Question

A bullet of mass $m_2$ is fired from a gun of mass $m_1$ with horizontal velocity $v$. A plane mirror is fixed to the gun facing towards the bullet. The velocity of the image of the bullet formed by the plane mirror with respect to the bullet is (Neglect the mass of mirror)
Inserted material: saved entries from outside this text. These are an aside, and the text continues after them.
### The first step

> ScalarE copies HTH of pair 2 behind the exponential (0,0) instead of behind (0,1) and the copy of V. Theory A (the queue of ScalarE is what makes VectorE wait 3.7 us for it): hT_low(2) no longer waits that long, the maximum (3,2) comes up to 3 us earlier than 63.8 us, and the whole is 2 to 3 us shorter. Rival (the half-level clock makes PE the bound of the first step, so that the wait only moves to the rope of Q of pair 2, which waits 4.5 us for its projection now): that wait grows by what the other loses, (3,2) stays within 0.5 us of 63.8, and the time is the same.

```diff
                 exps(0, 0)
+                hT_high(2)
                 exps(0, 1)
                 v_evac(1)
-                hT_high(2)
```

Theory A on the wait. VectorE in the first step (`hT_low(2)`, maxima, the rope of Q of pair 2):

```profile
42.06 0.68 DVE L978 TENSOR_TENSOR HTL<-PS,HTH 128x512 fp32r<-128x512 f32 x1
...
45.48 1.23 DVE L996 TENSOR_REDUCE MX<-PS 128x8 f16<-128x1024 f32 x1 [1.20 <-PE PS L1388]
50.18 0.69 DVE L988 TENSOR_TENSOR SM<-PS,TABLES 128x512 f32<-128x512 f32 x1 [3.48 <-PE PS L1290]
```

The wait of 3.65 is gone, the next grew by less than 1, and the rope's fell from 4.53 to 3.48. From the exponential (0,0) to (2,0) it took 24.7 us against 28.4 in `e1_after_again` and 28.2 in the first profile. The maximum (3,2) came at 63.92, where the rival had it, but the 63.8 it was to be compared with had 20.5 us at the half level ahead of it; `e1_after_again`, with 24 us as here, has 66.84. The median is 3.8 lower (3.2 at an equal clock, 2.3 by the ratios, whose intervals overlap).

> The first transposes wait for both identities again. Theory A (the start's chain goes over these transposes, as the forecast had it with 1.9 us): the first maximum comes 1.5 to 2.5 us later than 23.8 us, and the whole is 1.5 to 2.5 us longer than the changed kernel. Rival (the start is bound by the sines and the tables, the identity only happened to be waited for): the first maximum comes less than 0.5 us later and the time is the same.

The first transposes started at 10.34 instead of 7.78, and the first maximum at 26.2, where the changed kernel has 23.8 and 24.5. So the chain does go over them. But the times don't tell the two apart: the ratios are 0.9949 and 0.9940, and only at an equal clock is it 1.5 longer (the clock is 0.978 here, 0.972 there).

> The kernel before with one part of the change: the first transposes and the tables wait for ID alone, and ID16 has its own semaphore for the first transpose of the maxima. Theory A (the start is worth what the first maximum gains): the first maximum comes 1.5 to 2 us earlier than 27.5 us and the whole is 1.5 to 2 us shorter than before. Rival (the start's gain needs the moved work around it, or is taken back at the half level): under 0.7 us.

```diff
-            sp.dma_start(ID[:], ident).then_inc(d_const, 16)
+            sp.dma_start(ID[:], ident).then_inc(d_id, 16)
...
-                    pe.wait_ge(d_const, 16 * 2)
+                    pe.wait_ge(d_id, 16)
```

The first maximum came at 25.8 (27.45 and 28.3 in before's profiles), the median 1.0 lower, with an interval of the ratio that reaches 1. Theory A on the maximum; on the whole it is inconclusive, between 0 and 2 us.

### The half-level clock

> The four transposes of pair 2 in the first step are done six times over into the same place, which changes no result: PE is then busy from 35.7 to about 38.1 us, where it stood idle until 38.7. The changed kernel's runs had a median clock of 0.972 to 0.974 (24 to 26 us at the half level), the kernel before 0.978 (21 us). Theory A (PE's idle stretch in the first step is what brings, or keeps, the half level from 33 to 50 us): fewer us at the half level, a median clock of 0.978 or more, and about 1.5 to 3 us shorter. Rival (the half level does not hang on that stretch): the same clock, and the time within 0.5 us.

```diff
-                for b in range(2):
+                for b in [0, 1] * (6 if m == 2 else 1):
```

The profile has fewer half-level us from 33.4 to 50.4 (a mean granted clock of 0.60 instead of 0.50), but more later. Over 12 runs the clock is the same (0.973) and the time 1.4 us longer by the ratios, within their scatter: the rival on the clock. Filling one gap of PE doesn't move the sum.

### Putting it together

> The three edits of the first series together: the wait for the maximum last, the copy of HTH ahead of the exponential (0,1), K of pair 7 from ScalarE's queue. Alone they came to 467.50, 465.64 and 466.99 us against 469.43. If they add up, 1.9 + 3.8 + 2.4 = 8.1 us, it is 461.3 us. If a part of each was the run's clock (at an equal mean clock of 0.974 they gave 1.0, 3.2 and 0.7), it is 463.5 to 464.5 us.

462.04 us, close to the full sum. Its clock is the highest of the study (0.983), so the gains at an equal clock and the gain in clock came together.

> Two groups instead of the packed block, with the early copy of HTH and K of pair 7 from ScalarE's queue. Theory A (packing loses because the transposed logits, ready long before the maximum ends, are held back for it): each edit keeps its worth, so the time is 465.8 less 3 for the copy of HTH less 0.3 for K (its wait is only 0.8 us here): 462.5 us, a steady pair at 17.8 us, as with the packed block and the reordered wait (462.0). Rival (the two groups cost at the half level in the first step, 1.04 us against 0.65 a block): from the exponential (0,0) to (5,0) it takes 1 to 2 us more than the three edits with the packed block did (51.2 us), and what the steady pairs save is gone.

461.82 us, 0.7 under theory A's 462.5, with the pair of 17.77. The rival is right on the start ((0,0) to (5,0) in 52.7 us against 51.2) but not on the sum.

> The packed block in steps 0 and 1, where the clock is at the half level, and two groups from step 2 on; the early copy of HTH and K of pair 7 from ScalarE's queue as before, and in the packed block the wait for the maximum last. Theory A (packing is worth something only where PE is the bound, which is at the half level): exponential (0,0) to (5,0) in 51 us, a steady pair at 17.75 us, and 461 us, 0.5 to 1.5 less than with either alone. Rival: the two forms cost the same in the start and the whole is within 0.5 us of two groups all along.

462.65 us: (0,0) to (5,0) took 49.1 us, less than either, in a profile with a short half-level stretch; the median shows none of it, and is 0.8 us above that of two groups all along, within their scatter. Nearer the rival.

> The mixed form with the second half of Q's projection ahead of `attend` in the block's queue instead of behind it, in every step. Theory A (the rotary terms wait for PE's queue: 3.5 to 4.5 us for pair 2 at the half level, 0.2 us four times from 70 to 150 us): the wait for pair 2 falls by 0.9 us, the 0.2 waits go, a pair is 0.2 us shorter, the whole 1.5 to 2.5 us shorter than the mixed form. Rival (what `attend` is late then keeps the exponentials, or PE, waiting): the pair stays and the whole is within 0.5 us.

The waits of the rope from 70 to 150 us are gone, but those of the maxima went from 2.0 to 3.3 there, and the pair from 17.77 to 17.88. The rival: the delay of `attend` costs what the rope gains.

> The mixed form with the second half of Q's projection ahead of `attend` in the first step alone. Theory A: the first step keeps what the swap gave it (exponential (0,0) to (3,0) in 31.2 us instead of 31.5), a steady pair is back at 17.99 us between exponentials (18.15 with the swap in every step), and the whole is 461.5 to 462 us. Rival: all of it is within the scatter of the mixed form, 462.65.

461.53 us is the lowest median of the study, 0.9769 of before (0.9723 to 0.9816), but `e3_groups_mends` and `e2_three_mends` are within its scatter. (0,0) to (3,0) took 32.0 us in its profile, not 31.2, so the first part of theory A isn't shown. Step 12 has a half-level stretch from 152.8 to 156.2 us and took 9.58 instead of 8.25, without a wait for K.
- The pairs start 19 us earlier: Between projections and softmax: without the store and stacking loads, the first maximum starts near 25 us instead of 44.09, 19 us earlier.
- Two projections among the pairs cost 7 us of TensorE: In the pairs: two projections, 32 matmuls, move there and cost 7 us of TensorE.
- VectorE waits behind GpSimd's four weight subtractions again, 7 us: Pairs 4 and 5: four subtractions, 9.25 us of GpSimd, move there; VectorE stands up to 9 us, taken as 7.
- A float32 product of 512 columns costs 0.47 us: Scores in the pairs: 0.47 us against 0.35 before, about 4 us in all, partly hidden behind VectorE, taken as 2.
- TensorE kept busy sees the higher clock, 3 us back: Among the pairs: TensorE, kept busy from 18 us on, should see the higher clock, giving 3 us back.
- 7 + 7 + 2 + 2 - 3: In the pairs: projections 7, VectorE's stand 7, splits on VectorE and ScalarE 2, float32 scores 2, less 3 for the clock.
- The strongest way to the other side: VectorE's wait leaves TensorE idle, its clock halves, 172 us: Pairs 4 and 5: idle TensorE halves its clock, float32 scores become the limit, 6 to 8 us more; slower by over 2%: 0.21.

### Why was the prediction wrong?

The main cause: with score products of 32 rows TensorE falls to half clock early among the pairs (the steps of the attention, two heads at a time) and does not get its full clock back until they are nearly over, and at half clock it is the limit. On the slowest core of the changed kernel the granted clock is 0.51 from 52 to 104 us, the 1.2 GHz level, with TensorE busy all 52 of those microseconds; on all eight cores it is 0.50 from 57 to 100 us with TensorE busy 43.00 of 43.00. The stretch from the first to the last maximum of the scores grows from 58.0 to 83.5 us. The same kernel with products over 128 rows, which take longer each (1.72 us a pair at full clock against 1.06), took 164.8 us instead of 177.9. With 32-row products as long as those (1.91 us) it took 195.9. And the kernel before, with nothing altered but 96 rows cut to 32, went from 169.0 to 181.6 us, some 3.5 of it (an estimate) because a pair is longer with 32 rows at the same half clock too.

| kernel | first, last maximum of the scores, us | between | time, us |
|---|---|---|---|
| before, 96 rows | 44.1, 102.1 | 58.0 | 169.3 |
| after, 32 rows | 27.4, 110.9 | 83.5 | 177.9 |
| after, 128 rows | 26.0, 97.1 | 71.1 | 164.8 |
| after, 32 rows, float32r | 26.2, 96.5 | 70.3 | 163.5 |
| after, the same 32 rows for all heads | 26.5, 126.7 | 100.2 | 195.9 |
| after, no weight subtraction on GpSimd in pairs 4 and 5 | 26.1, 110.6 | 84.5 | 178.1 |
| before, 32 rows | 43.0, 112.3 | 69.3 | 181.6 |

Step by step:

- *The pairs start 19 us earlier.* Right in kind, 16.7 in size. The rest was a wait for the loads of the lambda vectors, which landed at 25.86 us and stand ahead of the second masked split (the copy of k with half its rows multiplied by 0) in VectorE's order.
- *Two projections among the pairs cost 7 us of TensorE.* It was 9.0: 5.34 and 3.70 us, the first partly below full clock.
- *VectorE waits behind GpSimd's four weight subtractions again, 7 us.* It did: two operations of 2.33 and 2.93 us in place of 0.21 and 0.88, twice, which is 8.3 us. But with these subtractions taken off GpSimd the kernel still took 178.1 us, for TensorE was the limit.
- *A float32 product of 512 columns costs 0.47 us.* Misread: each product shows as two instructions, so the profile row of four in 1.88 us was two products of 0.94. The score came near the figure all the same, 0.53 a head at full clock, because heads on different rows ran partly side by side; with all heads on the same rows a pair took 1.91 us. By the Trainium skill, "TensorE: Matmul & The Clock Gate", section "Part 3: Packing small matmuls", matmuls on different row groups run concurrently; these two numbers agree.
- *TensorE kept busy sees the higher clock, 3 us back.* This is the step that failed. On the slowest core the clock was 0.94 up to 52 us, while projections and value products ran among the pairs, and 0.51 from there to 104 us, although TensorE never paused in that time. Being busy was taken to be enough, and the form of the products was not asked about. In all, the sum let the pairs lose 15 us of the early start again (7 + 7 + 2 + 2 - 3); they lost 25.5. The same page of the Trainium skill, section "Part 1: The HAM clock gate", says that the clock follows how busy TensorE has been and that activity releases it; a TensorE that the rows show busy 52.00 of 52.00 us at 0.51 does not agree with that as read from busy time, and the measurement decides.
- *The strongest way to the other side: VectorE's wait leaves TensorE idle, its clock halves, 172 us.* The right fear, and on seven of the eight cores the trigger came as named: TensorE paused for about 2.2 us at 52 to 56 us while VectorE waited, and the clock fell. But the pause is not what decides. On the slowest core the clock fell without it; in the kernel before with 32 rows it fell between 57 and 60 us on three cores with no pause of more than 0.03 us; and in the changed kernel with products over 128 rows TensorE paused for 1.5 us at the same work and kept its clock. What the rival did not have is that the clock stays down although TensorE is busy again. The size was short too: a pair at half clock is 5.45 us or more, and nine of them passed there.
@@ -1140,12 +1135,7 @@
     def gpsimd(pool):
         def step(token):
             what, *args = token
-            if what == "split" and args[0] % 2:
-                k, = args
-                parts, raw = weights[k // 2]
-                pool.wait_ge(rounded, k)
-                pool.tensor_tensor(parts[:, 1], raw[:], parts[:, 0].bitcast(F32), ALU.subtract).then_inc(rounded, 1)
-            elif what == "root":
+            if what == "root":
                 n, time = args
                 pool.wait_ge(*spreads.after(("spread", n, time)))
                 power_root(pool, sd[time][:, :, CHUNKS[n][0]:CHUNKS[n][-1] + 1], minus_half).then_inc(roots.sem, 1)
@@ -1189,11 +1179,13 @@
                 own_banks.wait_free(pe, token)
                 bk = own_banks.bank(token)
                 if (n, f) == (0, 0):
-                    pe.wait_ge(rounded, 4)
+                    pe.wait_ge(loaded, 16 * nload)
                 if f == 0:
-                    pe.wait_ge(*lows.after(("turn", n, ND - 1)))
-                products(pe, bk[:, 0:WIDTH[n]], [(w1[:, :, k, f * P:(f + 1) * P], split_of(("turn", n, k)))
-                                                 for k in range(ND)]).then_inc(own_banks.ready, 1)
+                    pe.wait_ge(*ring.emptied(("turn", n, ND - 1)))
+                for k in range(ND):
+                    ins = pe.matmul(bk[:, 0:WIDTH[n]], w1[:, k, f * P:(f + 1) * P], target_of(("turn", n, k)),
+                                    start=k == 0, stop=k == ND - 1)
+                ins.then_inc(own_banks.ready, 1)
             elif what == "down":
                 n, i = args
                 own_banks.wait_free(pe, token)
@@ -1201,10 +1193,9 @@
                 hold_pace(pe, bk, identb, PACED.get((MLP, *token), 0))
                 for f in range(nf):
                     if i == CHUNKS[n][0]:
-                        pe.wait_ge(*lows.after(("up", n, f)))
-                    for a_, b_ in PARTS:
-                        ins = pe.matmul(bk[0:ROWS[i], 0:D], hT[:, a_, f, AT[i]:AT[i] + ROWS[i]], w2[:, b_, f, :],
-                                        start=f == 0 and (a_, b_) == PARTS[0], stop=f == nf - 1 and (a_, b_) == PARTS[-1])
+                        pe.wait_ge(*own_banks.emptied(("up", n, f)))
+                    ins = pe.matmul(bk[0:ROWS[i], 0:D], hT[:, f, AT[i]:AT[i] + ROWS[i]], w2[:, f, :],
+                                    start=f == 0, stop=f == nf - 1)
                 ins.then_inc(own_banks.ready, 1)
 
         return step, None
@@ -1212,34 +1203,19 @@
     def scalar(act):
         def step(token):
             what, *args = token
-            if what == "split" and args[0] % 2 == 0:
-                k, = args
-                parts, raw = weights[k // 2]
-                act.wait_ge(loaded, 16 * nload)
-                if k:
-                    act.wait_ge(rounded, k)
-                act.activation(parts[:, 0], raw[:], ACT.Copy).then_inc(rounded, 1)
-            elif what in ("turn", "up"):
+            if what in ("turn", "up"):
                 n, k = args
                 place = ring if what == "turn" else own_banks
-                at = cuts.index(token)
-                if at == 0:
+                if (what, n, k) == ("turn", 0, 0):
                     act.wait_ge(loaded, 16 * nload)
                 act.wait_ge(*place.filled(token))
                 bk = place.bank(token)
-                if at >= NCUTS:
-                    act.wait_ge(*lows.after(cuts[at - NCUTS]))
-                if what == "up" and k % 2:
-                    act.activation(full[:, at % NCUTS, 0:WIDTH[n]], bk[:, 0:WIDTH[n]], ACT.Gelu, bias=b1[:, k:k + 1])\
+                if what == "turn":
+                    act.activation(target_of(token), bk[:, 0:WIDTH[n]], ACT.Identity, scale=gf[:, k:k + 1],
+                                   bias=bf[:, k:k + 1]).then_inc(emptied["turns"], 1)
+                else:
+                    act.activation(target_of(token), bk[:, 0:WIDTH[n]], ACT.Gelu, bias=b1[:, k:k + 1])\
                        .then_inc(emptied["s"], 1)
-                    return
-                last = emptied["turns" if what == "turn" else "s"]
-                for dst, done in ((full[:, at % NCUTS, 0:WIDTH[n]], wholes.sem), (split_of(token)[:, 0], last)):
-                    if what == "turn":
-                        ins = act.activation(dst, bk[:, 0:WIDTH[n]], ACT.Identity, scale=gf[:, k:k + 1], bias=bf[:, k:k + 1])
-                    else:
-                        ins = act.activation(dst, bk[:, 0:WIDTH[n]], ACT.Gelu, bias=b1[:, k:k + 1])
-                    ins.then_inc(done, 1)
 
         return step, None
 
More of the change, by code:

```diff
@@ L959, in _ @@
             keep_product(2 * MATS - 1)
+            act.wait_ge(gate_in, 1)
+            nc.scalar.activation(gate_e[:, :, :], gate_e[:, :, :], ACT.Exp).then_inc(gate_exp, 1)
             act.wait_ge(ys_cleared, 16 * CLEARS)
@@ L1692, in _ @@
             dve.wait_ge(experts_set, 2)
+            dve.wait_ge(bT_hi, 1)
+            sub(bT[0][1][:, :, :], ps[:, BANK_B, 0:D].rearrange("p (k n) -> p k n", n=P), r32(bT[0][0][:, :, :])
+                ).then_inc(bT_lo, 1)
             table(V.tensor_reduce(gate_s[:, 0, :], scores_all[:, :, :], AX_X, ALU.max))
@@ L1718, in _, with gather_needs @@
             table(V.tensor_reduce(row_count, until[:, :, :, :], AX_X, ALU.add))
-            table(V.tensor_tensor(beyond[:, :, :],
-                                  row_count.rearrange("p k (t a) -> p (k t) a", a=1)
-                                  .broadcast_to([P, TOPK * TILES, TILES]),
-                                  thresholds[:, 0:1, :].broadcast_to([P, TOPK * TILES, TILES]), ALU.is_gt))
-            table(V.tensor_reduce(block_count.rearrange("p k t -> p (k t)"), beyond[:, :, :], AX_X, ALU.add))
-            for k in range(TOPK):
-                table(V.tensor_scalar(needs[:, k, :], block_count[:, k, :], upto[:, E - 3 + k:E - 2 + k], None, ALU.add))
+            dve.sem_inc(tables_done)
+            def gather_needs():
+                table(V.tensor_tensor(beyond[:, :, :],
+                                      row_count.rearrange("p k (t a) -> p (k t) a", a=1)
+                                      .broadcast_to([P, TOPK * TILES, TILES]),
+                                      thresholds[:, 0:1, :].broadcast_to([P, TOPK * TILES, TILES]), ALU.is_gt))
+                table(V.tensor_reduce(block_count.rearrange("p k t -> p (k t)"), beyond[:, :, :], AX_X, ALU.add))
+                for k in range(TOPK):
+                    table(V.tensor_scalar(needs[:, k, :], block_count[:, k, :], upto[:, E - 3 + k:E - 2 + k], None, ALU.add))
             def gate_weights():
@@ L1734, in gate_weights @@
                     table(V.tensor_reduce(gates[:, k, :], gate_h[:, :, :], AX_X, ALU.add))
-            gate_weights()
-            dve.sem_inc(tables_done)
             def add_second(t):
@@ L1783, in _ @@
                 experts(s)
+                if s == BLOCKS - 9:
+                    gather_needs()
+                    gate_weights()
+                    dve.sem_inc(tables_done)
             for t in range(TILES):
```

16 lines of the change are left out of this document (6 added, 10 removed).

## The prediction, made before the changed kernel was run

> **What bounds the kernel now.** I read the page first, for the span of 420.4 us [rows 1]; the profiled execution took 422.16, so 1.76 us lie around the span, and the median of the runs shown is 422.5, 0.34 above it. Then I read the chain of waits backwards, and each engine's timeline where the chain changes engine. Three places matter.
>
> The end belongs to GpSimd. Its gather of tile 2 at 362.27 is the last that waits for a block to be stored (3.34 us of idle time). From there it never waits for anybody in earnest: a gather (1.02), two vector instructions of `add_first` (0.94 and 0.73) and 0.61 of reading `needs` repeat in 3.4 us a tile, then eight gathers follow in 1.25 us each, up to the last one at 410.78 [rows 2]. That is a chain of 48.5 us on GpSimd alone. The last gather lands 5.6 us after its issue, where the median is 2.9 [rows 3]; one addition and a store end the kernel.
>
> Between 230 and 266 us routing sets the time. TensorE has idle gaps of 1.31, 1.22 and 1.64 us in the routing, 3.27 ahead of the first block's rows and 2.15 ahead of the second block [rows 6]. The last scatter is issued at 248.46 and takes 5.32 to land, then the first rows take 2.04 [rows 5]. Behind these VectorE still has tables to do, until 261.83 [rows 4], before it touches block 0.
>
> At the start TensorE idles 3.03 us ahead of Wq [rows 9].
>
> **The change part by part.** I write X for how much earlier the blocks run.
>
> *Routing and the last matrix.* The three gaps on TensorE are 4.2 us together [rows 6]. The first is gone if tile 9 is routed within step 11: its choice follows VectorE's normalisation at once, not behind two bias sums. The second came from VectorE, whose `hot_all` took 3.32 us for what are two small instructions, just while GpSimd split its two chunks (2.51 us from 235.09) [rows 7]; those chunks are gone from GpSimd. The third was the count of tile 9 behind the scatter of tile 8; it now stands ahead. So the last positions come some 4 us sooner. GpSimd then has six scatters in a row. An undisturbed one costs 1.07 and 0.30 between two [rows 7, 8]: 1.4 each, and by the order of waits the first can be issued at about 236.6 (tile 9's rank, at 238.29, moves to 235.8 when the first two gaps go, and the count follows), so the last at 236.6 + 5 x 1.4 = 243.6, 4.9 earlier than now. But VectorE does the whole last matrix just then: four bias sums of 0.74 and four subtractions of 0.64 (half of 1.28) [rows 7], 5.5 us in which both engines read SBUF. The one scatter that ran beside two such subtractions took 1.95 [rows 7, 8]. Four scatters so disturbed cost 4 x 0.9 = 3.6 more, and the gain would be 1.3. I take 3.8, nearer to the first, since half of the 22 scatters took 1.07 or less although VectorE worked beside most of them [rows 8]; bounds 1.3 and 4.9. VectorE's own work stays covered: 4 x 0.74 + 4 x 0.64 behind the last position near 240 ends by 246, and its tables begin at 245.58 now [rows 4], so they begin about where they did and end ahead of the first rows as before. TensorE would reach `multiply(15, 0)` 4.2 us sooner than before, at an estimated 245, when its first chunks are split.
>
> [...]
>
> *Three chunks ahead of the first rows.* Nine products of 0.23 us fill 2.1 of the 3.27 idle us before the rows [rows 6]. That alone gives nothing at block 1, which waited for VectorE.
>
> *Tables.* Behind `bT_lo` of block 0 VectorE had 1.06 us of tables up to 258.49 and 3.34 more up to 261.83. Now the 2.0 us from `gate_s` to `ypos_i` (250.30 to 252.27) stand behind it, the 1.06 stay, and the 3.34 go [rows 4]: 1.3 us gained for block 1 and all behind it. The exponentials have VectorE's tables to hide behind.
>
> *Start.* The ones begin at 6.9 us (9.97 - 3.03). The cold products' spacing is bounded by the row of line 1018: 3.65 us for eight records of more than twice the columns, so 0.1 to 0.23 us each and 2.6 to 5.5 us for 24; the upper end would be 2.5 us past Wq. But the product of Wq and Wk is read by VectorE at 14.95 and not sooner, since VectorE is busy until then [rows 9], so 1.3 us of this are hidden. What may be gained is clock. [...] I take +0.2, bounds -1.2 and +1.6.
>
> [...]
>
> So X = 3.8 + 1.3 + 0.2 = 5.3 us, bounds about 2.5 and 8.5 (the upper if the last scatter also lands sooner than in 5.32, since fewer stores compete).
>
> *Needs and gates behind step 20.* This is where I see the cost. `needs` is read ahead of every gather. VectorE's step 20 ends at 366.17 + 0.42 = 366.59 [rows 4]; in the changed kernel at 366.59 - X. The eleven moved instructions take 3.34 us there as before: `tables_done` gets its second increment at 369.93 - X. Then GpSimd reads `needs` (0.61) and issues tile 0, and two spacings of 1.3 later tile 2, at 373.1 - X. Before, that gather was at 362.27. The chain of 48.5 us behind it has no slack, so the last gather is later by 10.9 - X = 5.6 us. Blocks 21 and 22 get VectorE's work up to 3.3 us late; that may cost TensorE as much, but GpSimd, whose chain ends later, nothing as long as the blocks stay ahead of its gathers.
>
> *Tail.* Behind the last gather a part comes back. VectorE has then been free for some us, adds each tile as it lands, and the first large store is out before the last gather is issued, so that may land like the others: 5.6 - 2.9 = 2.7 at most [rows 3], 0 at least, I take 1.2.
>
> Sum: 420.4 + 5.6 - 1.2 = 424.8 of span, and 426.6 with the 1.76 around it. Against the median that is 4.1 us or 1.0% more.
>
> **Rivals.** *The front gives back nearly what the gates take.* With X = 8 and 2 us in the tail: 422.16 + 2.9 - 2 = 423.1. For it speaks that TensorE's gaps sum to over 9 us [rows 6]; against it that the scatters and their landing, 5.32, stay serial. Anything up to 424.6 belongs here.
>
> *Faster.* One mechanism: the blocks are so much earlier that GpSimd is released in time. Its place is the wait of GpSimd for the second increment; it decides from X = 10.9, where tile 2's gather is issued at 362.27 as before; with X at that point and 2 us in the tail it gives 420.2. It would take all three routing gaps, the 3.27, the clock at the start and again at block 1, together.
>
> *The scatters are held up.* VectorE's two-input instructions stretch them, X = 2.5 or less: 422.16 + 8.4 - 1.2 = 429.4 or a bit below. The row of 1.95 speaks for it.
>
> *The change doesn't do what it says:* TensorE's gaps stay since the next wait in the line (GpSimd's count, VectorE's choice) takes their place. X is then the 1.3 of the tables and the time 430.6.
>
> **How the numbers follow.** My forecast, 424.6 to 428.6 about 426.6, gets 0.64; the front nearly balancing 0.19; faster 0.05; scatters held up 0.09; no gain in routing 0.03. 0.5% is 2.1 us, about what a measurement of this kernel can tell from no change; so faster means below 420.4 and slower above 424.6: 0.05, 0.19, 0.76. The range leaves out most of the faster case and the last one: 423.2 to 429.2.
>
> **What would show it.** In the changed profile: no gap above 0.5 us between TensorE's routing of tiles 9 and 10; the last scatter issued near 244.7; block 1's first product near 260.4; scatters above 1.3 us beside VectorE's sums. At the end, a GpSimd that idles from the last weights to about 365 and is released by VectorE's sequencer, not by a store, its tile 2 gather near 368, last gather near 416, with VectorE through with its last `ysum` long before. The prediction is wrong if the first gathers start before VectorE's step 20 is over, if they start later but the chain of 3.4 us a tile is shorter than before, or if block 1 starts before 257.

• A. $(1+\frac{m_2}{m_1})v$
• B. $\left(\frac{m_1+m_2}{m_1}\right)v$
• C. $\frac{2(m_1+m_2)v}{m_1}$
• D. $\frac{2(2m_1+m_2)v}{m_1}$

Answer 1

The correct option is C $\frac{2(m_1+m_2)v}{m_1}$

Since mirror is mounted at the gun, the velocity of mirror $\left(v_m\right)$ and gun will be same
Applying linear momentum conservation for bullet and gun system,


$m_1$ is mass of gun and mirror.
Initial momentum of the system = 0.
$\Rightarrow m_1{v}_m+m_2(-v)=(m_1+m_2)\times 0$
$\Rightarrow m_1{v}_m=m_{2}v$
$\therefore v_m=\left(\frac{m_2}{m_1}\right)v$
Applying,
$(v_{o,m}{)}_{\perp }=-(v_{i,m}{)}_{\perp }$
Taking rightwards +ve direction.
$\Rightarrow (-v-v_m)=-(v_i-v_m)$
or, $-v-v_m=-v_i+v_m$
or, $v_i=v+2v_m$
$\therefore v_i=v+2\left(\frac{m_2}{m_1}\right)v=\left(\frac{m_1+2m_2}{m_1}\right)v$
Thus, the velocity of image w.r.t bullet (object) is,
$v_{i,o}=v_i-v_o$
$\Rightarrow v_{i,o}=v_i-(-v_o)=v_i+v_o$
or, $v_{i,o}=\left(\frac{m_1+2m_2}{m_1}\right)+v$
$\therefore v_{i,o}=\frac{2(m_1+m_2)v}{m_1}$